NEW DELHI: The country’s export growth may be on a recovery path after being dented badly by the rupee appreciation. Exports grew 18.52% in July 2007 compared to 14.05% in June, clocking a marginal improvement. It is, however, significantly lower than 40.67% registered in July 2006. In rupee terms, exports managed an improvement of only 3.10%.
The rupee has risen nearly 10% since late 2006, impacting revenue and profitability of export-oriented sectors such as IT and textiles.
Exports in July 2007 increased to $12.49 billion from $10.54 billion in the same month last year. Imports grew 20.40% to $17.50 billion in July 2007 against $14.54 billion year ago. In rupee terms, imports were up 4.74 %, according to the official trade data released on Monday.
Trade deficit widened to $5.14 billion from $4 billion on the back of higher imports.“Export growth of over 18% shows resilience of our exporters who are able to compete in the world market against all odds,” commerce minister Kamal Nath said. Mr Nath expressed confidence that despite a slow down, the export target of $160 billion for this fiscal would be met.
July usually shows higher numbers on back of advance Christmas sourcing by retail chains in Europe and the US.During April-July, exports were up 18.22% to $46.79 billion from $39.58 billion in the corresponding period previous year.
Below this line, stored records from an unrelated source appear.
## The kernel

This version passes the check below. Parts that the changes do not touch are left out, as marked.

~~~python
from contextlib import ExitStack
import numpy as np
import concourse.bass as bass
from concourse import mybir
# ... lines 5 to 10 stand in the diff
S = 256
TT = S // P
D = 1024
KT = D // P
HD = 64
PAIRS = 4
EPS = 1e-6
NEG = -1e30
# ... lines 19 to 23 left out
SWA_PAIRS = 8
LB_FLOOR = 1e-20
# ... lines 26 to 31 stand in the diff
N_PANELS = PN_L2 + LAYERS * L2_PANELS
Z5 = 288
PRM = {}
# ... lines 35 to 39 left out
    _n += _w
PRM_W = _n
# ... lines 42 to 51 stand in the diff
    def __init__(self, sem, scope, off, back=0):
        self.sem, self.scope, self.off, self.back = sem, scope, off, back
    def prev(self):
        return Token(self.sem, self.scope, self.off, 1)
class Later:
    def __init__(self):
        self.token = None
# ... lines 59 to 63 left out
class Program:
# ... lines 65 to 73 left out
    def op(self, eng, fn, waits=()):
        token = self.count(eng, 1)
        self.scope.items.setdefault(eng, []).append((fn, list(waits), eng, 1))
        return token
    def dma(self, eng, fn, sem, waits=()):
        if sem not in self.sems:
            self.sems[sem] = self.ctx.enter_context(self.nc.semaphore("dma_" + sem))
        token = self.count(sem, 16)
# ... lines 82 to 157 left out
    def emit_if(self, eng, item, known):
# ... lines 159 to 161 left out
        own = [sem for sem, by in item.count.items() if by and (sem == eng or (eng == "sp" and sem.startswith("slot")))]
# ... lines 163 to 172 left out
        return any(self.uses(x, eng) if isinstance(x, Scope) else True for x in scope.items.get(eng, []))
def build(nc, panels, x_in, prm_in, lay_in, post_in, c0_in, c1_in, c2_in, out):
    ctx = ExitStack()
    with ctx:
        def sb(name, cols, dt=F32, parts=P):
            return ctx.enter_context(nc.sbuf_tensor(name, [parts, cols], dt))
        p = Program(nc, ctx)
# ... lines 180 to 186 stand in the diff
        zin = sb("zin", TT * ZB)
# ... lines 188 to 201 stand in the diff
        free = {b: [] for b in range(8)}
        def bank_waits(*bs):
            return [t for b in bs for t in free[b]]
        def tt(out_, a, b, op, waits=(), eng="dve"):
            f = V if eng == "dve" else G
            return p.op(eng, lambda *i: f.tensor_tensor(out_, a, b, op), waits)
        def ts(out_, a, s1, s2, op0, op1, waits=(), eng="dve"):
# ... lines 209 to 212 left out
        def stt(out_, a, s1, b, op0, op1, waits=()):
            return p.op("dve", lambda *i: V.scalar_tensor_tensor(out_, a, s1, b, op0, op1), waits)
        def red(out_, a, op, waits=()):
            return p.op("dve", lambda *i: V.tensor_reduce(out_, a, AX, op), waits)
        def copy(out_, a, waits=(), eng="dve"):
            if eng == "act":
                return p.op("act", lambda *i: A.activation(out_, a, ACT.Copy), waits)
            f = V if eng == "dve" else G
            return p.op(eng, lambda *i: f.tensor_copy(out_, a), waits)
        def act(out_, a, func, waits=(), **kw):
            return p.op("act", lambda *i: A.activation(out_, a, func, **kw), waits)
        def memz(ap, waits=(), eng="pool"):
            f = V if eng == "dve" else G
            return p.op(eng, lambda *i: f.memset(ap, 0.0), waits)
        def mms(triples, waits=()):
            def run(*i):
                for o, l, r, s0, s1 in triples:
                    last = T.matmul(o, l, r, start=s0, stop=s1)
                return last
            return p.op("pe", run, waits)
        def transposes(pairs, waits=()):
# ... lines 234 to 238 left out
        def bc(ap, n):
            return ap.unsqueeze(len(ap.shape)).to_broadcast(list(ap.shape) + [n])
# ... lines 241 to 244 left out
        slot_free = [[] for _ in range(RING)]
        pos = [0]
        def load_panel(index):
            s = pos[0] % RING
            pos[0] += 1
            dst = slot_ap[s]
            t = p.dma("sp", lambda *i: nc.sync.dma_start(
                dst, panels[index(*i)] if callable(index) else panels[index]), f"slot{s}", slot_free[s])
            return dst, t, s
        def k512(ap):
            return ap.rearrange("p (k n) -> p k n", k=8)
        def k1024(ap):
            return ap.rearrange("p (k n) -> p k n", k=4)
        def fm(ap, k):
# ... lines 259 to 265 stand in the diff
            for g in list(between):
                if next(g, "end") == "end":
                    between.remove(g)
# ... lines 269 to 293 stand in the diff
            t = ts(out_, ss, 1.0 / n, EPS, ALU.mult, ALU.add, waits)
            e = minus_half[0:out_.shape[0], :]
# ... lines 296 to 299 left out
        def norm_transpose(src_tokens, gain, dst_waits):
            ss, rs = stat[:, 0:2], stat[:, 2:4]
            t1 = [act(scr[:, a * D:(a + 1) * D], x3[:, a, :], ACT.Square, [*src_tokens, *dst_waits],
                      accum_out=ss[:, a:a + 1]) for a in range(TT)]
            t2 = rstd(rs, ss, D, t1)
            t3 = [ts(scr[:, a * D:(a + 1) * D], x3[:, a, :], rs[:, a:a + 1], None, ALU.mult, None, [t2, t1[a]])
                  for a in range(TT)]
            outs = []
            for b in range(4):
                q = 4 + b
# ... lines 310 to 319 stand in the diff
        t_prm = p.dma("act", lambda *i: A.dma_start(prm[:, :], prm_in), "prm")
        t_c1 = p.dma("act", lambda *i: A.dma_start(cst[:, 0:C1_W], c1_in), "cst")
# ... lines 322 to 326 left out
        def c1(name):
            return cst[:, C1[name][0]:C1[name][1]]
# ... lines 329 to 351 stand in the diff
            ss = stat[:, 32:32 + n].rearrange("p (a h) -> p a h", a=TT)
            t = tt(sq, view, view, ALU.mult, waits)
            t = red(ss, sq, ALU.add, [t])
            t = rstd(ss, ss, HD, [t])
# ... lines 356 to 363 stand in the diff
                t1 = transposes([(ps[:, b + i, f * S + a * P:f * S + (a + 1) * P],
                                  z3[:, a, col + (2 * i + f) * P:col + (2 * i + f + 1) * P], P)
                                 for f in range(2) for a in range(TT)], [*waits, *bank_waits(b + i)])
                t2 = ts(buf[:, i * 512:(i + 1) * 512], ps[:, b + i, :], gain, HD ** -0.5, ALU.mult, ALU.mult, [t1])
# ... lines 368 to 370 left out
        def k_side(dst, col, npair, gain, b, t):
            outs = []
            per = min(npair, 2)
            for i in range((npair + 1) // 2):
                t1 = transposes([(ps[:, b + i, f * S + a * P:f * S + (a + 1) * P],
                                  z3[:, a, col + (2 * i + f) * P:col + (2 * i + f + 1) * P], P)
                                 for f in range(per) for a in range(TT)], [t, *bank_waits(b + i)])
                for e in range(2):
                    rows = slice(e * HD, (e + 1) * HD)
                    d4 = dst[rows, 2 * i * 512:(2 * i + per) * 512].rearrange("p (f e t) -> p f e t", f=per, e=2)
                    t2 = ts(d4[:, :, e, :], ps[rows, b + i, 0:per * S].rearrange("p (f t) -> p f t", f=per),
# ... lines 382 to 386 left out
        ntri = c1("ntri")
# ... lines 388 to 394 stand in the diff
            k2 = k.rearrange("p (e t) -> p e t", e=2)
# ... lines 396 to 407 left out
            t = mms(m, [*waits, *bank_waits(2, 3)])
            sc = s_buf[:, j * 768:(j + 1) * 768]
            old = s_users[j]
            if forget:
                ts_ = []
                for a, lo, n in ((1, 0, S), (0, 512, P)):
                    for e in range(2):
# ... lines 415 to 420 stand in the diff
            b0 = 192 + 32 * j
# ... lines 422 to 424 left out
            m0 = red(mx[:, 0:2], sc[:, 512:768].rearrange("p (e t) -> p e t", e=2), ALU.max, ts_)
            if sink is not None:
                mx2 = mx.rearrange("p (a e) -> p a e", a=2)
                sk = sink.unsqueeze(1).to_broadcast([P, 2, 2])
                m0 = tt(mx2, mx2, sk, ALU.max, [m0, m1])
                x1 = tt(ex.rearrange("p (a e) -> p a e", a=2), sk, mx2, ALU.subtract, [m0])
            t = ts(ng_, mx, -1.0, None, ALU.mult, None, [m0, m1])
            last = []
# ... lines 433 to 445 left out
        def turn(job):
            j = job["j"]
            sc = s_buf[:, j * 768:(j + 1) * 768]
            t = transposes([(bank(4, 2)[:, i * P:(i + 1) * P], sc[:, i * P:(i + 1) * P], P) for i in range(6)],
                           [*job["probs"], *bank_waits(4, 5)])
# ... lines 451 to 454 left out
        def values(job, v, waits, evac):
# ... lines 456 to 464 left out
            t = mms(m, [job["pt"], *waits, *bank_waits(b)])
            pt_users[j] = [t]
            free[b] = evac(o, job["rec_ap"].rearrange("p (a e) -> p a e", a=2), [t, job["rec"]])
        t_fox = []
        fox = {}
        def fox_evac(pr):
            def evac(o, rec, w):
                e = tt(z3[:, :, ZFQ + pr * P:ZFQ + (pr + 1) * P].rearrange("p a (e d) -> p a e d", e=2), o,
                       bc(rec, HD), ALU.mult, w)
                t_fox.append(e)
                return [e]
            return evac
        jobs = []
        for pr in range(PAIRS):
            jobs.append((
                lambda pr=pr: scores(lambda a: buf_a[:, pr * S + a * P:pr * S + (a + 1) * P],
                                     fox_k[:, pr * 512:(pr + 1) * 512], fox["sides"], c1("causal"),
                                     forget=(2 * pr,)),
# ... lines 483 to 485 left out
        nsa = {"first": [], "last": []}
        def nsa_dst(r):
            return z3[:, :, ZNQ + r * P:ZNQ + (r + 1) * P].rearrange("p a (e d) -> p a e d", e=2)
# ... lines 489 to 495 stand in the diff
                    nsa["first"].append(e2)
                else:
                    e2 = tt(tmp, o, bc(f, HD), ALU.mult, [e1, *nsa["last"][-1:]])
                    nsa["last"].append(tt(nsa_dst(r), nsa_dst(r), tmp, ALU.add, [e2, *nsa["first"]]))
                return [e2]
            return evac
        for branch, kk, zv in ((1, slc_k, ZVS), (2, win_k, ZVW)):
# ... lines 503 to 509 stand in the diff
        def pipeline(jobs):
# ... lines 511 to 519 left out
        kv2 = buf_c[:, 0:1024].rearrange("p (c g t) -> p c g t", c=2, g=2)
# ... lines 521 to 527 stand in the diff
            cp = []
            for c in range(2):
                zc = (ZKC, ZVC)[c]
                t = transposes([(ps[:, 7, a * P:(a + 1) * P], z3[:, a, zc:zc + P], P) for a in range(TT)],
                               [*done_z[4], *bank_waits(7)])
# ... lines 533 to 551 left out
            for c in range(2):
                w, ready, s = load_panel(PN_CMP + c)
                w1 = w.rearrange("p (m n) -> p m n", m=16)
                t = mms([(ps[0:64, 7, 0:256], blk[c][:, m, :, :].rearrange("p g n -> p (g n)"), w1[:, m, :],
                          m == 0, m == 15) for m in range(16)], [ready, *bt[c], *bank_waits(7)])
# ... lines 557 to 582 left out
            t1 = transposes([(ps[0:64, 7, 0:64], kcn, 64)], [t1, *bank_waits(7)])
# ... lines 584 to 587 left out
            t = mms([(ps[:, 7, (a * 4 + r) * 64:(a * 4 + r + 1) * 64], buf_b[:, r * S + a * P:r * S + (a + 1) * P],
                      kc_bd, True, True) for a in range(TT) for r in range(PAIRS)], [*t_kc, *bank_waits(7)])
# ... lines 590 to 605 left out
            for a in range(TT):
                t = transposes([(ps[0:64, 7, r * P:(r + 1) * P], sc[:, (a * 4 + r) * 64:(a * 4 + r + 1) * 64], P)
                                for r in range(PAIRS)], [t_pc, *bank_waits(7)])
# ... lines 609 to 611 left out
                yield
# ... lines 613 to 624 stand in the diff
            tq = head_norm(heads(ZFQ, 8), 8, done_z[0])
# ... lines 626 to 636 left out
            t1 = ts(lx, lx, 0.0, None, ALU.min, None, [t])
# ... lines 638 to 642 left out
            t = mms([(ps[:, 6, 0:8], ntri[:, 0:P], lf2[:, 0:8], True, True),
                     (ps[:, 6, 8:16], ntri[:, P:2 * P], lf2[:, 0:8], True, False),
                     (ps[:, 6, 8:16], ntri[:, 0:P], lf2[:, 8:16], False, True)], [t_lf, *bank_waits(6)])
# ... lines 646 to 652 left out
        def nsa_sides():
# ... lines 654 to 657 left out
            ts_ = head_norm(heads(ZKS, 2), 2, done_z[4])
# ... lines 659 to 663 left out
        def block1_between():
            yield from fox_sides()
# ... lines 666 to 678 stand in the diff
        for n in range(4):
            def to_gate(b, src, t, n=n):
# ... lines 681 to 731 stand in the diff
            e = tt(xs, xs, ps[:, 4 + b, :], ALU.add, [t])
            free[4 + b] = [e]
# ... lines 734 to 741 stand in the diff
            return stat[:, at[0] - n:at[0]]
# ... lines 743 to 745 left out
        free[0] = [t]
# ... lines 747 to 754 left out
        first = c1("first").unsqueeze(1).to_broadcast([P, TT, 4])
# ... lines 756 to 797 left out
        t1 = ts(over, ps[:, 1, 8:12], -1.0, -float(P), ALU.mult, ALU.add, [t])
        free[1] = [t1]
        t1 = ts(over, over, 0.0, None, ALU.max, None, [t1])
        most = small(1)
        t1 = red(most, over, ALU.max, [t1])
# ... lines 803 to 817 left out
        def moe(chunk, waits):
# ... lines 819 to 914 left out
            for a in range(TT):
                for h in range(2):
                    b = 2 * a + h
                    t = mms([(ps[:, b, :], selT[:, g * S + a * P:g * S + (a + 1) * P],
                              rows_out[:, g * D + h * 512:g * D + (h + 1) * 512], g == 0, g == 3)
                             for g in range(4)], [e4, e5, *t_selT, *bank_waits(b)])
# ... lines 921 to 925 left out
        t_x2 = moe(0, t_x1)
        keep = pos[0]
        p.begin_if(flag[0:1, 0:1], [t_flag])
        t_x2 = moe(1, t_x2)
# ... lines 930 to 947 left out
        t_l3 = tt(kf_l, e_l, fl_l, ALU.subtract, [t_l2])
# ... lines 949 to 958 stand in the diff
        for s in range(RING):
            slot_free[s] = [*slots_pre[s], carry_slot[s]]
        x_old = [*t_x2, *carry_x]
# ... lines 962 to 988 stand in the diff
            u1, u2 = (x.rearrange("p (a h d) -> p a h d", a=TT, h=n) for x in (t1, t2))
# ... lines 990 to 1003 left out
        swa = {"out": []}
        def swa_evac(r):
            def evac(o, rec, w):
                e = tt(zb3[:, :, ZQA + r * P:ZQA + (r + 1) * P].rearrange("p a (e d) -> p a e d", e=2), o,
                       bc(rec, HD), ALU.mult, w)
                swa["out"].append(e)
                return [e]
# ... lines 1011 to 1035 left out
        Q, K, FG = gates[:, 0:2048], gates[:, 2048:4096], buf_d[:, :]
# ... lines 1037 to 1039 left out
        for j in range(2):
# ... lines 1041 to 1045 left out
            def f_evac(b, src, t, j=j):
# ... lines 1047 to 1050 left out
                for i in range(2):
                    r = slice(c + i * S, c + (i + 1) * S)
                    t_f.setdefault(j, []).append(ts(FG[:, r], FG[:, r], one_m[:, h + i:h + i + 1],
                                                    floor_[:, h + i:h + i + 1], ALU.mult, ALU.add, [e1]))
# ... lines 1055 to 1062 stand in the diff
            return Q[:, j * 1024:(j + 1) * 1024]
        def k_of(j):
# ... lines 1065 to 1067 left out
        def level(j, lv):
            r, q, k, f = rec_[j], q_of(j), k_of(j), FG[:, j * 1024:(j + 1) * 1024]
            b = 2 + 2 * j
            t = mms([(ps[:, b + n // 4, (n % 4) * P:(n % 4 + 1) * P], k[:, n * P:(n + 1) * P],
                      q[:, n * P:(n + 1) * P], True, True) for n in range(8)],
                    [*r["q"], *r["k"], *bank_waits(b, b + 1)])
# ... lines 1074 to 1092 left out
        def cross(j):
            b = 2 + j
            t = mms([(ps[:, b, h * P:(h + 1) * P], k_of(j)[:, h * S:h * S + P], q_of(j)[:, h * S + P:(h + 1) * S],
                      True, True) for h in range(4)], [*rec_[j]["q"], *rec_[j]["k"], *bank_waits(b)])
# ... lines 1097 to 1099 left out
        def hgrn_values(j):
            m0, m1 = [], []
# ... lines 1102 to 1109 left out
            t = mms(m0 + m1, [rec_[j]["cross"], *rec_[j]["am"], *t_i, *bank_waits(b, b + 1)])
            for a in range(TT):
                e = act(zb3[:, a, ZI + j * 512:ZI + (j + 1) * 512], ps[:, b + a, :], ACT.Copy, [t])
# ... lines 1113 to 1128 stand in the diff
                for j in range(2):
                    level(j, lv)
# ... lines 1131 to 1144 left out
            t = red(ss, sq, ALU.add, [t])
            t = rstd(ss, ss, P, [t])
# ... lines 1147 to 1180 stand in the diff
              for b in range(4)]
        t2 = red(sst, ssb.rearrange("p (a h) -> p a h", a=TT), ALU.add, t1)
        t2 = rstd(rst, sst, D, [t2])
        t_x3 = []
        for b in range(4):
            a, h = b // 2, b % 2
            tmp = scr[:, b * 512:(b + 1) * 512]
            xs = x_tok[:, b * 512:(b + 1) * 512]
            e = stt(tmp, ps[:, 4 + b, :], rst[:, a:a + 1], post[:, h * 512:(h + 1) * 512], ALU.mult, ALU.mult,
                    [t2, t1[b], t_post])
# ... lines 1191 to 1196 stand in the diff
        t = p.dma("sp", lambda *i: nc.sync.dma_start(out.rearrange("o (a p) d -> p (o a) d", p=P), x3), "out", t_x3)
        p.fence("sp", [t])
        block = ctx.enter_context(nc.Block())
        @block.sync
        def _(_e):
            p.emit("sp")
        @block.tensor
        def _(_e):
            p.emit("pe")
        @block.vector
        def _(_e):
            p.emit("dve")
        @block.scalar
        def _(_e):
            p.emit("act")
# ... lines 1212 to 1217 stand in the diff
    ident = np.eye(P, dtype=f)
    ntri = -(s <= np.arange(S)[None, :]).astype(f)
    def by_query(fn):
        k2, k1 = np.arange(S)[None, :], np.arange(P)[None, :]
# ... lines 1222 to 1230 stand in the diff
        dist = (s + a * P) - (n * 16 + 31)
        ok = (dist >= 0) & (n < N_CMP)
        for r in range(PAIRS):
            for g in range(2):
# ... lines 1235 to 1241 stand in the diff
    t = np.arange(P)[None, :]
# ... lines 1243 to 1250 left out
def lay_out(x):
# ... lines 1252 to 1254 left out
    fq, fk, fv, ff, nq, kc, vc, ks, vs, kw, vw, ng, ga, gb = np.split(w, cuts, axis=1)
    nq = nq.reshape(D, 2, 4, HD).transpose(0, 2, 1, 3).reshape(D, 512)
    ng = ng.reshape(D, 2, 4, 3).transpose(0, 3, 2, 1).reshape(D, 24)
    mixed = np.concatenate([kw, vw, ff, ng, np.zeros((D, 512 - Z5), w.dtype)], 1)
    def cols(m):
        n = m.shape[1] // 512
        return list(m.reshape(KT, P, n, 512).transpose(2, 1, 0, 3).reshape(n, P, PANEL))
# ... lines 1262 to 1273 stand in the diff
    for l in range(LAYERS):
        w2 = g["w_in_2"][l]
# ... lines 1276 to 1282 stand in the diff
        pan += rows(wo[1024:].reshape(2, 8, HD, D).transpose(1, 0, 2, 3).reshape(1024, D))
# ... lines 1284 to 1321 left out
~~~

Imports for April-July increased 30.65% to $72.41 billion from $55.42 billion. Trade deficit widened to $25.61 billion in four months under review compared to $15.84 billion in the same period last fiscal.
Non-oil imports increased at a much faster pace of $25.86 million to $12.46 billion in July, than oil imports of $5.04 billion, which grew 8.75%. For the cumulative period of four months, the non-oil imports saw a huge jump of 43.73% to $52.53 billion against an increase of only 5.33% in oil imports for the period.